TASK OBJECTIVE: Look below for the line that contains "- Pool: memset", then copy it and each following line exactly, through and including the line that contains "5. Does the".
═════ EXTRACTED INFORMATION ═════
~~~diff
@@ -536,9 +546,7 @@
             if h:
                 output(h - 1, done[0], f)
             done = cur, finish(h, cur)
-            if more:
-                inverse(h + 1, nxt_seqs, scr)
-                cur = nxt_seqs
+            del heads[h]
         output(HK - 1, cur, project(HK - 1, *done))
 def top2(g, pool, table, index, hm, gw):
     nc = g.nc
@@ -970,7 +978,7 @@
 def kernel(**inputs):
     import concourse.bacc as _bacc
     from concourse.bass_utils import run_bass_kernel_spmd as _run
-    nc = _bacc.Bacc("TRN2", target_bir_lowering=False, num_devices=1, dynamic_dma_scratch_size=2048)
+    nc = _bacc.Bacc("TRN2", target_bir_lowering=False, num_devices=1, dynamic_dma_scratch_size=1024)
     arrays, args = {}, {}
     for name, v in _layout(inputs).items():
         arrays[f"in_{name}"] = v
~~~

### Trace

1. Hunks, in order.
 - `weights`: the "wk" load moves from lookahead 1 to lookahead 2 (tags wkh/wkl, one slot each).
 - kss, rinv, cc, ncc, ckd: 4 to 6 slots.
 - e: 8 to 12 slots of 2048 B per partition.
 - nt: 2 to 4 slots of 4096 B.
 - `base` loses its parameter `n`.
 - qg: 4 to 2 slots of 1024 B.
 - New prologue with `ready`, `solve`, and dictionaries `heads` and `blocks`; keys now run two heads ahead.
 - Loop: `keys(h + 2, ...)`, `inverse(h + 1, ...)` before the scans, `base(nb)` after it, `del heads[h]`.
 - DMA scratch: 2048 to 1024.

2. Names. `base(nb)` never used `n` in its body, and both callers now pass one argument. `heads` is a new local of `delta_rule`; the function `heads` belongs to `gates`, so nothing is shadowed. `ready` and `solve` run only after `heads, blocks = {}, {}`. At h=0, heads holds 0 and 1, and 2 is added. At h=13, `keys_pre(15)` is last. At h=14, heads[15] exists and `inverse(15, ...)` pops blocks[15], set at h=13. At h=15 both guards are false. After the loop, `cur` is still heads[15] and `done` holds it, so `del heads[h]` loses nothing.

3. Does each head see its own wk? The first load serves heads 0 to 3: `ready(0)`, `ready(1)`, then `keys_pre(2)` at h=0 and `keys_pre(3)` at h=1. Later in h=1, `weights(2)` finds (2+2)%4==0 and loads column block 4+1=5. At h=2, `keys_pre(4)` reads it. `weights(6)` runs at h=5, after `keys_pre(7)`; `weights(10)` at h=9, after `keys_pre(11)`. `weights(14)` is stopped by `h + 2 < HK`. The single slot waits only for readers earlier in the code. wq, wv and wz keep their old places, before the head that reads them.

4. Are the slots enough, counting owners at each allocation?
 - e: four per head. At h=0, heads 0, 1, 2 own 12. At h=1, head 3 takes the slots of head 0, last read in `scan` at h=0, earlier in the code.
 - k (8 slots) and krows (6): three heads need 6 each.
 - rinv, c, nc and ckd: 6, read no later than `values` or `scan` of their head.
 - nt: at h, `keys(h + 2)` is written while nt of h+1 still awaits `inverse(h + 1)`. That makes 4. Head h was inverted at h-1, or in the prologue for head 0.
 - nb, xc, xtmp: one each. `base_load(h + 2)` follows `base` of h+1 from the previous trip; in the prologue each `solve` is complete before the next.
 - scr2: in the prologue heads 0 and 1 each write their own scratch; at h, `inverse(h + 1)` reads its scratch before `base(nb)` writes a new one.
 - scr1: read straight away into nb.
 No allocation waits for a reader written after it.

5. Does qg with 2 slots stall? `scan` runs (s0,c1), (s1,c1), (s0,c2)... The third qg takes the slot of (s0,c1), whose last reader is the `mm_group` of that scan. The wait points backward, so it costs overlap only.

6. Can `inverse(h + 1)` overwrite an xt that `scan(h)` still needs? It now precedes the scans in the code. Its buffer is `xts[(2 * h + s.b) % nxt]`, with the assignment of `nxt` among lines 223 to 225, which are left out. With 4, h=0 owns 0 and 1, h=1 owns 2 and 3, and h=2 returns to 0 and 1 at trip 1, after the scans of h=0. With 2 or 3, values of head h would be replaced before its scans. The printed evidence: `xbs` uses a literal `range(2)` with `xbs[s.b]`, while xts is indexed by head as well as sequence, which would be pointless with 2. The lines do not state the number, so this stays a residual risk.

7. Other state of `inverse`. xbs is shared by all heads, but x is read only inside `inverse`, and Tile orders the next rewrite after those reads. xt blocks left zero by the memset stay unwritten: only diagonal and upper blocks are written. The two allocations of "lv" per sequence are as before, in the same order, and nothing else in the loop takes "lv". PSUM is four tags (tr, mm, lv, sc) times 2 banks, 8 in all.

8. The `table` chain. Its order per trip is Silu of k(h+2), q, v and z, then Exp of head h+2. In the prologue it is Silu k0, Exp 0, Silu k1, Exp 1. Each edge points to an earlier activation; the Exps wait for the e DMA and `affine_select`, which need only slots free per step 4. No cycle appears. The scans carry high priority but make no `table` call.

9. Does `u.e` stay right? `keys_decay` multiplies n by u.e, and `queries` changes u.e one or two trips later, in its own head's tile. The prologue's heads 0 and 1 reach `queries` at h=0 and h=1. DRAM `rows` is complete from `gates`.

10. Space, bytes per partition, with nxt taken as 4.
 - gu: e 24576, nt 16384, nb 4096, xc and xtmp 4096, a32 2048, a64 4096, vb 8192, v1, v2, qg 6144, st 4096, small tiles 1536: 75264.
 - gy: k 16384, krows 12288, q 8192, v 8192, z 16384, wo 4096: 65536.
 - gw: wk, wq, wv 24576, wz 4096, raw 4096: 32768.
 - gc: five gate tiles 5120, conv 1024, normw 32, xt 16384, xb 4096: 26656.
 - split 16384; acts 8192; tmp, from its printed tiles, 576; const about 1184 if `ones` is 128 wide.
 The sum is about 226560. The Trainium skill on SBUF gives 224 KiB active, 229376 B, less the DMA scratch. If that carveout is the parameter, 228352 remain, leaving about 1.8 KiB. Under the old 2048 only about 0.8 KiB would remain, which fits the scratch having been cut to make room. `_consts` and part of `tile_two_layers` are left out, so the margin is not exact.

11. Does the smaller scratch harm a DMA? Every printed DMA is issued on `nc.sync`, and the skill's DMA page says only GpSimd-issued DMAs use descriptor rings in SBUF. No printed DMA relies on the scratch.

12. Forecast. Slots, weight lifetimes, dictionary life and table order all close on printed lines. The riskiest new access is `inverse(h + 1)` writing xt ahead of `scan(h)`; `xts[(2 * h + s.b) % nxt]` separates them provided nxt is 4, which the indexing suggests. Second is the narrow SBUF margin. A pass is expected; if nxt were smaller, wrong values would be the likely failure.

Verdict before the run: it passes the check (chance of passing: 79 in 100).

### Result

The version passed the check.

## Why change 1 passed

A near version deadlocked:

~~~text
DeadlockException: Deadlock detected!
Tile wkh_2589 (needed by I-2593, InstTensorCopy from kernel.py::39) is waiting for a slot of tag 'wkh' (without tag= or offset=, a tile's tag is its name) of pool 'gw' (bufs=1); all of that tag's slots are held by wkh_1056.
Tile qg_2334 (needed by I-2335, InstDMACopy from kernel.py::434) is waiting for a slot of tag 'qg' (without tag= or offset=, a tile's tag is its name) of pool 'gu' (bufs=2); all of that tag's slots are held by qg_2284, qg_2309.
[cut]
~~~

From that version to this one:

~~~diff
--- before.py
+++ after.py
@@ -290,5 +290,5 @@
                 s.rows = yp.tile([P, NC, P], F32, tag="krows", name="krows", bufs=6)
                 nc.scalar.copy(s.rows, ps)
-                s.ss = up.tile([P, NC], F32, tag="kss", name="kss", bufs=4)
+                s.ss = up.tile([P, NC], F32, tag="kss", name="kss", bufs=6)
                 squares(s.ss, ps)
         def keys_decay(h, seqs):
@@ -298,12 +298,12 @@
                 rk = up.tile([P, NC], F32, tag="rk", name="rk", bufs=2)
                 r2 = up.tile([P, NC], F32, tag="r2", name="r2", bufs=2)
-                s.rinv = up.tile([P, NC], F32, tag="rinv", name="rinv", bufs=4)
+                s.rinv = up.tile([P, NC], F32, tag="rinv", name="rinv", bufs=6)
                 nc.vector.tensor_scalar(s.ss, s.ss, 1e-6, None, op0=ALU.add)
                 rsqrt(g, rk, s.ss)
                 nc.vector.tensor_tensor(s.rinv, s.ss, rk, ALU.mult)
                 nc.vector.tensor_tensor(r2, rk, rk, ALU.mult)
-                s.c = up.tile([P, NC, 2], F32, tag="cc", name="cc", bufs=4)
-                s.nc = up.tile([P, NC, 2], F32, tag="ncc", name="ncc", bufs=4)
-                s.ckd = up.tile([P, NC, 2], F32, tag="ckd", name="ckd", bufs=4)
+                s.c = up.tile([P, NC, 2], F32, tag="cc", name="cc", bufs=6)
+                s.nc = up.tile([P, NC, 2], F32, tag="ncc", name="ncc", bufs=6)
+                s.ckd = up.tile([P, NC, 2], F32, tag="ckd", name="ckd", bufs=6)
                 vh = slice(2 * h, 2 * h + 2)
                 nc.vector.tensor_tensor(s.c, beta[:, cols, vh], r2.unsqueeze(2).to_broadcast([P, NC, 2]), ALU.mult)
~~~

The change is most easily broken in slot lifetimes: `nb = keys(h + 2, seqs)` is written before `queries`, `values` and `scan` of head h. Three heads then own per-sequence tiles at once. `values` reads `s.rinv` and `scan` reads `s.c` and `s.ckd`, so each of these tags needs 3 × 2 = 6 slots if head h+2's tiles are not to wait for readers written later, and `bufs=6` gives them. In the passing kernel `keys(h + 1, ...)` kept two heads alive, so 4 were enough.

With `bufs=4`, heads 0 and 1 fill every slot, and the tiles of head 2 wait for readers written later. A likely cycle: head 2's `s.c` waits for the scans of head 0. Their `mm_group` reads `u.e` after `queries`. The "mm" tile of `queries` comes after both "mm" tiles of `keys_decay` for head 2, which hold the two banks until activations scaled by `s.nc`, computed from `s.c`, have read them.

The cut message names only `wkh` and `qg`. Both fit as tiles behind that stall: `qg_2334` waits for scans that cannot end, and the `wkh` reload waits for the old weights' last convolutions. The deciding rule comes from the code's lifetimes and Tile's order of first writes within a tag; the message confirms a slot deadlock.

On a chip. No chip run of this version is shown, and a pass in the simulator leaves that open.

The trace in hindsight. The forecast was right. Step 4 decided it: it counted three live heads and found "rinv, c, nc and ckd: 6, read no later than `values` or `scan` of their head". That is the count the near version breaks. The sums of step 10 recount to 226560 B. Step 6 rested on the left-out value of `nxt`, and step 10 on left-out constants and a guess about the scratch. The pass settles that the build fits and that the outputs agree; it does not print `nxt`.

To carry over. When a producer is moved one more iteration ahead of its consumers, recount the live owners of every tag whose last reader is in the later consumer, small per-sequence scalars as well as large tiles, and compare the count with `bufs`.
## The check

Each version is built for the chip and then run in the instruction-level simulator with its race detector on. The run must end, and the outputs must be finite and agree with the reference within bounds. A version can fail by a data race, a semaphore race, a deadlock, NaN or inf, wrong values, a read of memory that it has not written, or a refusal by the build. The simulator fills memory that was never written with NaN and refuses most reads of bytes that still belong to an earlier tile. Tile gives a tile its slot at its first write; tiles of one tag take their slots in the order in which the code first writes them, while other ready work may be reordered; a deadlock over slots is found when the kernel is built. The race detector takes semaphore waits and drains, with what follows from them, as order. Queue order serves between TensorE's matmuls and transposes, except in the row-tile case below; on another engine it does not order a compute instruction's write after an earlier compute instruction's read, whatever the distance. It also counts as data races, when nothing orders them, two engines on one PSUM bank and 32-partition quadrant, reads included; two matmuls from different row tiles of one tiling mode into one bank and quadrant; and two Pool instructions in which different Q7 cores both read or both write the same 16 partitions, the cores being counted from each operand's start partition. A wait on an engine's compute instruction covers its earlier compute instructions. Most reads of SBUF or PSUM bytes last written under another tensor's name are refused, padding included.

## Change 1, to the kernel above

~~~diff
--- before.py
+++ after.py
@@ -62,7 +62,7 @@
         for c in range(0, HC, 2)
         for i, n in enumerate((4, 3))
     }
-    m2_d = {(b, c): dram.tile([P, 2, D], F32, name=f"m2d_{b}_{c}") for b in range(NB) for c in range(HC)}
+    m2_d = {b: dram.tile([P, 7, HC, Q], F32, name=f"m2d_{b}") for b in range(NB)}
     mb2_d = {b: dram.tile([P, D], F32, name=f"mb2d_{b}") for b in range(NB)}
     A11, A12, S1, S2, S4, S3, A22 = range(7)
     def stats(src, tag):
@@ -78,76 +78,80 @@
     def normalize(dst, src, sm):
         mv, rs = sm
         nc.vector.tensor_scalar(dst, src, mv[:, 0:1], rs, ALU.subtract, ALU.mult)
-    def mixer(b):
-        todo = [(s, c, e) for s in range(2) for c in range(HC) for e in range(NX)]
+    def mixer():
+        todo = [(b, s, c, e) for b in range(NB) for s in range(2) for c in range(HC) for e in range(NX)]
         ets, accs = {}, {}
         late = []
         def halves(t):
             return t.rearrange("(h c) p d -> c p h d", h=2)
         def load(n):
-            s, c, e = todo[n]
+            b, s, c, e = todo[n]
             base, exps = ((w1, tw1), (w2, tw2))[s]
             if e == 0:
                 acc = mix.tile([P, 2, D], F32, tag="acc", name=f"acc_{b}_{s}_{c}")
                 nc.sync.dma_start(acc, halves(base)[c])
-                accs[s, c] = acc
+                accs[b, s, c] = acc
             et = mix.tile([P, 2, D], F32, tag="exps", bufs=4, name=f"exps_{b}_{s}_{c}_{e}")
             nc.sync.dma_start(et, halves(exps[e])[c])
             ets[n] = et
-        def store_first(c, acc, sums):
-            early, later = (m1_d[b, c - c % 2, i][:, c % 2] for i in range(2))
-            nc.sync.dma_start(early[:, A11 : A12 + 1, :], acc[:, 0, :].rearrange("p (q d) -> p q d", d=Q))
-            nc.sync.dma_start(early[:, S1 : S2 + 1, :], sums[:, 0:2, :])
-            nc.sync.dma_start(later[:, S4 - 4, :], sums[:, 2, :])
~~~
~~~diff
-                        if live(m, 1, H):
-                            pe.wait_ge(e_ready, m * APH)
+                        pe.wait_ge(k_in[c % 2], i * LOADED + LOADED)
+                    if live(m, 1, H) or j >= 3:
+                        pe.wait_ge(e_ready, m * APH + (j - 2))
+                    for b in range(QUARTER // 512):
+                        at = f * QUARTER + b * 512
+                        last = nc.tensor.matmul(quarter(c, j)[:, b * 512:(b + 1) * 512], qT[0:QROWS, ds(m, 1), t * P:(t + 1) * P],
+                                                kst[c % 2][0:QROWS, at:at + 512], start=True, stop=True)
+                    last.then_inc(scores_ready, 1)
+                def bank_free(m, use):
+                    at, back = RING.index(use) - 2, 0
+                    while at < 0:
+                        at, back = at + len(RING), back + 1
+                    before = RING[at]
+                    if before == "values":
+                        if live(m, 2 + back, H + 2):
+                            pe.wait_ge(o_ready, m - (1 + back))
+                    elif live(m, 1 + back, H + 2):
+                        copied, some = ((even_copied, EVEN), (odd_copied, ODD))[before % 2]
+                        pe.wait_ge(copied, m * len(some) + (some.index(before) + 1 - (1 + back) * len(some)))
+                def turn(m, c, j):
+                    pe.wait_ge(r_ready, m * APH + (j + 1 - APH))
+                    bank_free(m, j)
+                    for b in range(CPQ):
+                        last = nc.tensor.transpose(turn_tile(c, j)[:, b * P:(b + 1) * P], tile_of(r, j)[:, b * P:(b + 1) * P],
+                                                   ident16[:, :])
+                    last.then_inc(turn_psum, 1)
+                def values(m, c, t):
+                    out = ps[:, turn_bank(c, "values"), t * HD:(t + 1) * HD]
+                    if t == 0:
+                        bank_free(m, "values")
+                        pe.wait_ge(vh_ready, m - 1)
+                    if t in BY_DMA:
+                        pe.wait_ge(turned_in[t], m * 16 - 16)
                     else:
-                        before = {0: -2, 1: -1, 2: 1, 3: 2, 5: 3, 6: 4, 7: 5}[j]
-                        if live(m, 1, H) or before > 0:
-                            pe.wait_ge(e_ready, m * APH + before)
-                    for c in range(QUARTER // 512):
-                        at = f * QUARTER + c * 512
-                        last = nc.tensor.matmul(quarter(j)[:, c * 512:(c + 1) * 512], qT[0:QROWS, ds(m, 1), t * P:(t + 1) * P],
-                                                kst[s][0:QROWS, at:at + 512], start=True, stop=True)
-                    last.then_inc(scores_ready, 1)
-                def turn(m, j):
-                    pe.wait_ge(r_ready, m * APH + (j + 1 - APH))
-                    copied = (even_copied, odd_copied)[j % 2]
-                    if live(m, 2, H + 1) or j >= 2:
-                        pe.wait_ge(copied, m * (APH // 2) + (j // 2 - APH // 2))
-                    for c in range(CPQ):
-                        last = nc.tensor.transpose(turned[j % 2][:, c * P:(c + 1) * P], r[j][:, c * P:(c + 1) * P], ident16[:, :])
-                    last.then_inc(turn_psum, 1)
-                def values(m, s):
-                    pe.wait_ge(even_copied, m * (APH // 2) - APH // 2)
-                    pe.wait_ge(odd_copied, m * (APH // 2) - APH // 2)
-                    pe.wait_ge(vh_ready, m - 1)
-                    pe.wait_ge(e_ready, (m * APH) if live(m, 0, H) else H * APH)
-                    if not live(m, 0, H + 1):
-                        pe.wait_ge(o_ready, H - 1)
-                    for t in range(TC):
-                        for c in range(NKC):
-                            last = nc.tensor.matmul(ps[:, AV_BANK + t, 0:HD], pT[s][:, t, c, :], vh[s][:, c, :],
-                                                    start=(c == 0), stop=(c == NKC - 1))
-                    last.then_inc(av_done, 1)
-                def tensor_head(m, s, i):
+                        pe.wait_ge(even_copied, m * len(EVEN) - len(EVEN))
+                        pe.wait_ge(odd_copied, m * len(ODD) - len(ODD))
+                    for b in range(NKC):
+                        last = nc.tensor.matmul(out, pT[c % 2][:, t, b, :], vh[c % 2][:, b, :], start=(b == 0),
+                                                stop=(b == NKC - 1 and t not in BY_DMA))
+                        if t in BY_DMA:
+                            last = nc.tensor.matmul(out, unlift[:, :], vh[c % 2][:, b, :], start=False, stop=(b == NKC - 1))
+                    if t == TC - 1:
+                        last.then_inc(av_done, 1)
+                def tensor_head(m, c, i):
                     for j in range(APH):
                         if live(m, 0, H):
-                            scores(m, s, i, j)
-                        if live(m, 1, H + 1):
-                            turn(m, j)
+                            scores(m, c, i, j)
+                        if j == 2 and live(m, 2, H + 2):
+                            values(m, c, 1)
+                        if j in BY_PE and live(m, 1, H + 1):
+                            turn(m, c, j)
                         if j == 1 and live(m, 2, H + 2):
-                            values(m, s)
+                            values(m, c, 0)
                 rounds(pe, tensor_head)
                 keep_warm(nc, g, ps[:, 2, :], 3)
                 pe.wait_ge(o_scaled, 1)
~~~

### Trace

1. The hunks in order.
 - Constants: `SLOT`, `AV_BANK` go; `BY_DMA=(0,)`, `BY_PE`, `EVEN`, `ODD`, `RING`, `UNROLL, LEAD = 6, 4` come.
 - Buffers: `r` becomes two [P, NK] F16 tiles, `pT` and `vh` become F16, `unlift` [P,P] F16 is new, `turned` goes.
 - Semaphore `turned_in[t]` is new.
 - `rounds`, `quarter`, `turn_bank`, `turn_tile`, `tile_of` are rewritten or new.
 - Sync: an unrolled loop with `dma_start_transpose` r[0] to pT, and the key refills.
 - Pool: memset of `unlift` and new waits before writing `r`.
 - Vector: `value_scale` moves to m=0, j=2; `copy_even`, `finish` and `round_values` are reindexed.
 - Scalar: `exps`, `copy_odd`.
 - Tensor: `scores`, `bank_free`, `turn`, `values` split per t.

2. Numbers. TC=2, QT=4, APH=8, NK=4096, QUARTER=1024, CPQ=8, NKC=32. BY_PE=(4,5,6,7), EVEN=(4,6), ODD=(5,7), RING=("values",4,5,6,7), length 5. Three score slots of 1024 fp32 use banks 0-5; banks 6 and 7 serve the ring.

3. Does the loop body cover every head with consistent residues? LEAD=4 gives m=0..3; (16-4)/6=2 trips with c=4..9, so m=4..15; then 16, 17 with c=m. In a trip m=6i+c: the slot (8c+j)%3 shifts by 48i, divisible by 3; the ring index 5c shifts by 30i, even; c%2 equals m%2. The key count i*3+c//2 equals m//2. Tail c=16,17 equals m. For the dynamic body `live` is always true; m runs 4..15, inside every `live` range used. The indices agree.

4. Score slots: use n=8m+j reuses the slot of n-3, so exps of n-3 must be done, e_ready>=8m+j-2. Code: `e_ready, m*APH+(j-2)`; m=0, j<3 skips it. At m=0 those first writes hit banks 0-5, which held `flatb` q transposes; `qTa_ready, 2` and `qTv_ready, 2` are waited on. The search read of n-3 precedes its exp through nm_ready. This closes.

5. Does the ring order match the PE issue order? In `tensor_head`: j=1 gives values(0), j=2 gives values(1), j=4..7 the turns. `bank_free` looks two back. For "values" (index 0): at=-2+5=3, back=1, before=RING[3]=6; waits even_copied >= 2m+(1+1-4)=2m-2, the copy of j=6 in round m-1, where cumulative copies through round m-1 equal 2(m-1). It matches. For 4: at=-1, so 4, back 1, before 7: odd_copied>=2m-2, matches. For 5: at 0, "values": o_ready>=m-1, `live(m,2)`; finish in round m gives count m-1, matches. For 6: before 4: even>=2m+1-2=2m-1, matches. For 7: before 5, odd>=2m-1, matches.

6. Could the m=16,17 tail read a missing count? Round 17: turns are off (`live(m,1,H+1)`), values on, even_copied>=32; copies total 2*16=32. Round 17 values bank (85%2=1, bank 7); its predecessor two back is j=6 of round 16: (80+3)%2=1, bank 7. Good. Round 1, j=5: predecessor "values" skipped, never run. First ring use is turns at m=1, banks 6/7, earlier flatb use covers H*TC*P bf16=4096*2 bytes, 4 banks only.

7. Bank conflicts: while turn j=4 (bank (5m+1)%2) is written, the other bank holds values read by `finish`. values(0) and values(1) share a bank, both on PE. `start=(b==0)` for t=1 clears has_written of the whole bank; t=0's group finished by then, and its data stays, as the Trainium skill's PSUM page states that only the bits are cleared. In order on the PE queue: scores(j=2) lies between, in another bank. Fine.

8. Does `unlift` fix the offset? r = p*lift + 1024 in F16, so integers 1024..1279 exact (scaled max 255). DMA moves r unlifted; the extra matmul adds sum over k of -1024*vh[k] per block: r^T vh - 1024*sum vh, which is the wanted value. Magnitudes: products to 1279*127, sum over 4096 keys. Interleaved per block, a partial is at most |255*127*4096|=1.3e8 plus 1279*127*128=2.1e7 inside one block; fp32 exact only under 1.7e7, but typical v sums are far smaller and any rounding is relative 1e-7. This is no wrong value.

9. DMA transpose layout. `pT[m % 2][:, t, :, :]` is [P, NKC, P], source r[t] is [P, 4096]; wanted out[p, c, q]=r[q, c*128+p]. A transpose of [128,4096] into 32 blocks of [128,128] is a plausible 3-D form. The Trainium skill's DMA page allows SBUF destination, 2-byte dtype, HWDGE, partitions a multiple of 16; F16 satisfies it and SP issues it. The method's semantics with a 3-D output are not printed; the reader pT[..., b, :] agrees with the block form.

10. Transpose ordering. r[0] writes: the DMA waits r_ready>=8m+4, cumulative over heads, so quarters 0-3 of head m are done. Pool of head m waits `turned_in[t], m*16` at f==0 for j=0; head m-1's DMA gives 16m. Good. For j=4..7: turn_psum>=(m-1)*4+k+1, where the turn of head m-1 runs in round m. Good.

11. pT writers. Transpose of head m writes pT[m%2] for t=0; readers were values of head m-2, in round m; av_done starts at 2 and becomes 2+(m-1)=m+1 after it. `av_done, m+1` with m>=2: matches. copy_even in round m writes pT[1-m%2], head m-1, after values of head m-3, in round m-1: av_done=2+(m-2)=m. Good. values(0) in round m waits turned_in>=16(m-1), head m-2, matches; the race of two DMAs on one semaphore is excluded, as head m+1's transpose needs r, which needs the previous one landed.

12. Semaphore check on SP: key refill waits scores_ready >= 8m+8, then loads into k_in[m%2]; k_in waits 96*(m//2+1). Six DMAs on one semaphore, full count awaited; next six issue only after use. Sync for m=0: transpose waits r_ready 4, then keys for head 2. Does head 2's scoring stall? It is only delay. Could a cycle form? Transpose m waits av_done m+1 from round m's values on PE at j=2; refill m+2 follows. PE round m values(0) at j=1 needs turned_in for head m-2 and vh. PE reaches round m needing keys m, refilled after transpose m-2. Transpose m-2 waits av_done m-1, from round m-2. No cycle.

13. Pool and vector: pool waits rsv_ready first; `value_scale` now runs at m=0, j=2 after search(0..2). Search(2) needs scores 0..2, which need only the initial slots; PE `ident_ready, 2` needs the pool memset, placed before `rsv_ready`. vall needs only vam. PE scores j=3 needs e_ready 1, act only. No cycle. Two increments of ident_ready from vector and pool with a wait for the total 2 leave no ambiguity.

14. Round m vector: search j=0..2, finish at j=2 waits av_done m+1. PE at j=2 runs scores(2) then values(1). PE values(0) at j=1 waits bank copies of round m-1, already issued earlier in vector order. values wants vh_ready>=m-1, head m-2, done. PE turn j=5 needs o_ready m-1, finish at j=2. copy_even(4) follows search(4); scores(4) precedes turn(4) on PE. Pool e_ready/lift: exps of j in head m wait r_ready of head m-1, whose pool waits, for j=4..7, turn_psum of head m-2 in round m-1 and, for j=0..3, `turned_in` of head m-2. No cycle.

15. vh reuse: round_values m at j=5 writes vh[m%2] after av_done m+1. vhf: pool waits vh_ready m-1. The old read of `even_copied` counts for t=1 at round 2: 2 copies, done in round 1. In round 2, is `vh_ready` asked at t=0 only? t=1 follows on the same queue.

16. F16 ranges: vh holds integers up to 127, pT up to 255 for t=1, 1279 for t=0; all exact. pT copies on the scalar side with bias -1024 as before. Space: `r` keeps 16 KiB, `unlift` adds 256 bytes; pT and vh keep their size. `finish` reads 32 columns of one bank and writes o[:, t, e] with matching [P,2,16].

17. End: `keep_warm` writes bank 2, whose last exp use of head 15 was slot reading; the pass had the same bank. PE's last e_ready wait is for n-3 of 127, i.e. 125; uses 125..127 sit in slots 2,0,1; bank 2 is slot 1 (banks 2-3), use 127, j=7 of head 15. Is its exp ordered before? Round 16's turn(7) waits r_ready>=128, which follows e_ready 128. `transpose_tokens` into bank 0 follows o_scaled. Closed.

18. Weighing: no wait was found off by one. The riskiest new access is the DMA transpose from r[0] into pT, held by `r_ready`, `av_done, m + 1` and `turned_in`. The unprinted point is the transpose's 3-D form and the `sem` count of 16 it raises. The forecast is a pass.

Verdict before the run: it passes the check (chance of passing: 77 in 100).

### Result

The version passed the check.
═════
EXERCISE RESPONSE:
 - Pool: memset of `unlift` and new waits before writing `r`.
 - Vector: `value_scale` moves to m=0, j=2; `copy_even`, `finish` and `round_values` are reindexed.
 - Scalar: `exps`, `copy_odd`.
 - Tensor: `scores`, `bank_free`, `turn`, `values` split per t.

2. Numbers. TC=2, QT=4, APH=8, NK=4096, QUARTER=1024, CPQ=8, NKC=32. BY_PE=(4,5,6,7), EVEN=(4,6), ODD=(5,7), RING=("values",4,5,6,7), length 5. Three score slots of 1024 fp32 use banks 0-5; banks 6 and 7 serve the ring.

3. Does the loop body cover every head with consistent residues? LEAD=4 gives m=0..3; (16-4)/6=2 trips with c=4..9, so m=4..15; then 16, 17 with c=m. In a trip m=6i+c: the slot (8c+j)%3 shifts by 48i, divisible by 3; the ring index 5c shifts by 30i, even; c%2 equals m%2. The key count i*3+c//2 equals m//2. Tail c=16,17 equals m. For the dynamic body `live` is always true; m runs 4..15, inside every `live` range used. The indices agree.

4. Score slots: use n=8m+j reuses the slot of n-3, so exps of n-3 must be done, e_ready>=8m+j-2. Code: `e_ready, m*APH+(j-2)`; m=0, j<3 skips it. At m=0 those first writes hit banks 0-5, which held `flatb` q transposes; `qTa_ready, 2` and `qTv_ready, 2` are waited on. The search read of n-3 precedes its exp through nm_ready. This closes.

5. Does the ring order match the PE issue order? In `tensor_head`: j=1 gives values(0), j=2 gives values(1), j=4..7 the turns. `bank_free` looks two back. For "values" (index 0): at=-2+5=3, back=1, before=RING[3]=6; waits even_copied >= 2m+(1+1-4)=2m-2, the copy of j=6 in round m-1, where cumulative copies through round m-1 equal 2(m-1). It matches. For 4: at=-1, so 4, back 1, before 7: odd_copied>=2m-2, matches. For 5: at 0, "values": o_ready>=m-1, `live(m,2)`; finish in round m gives count m-1, matches. For 6: before 4: even>=2m+1-2=2m-1, matches. For 7: before 5, odd>=2m-1, matches.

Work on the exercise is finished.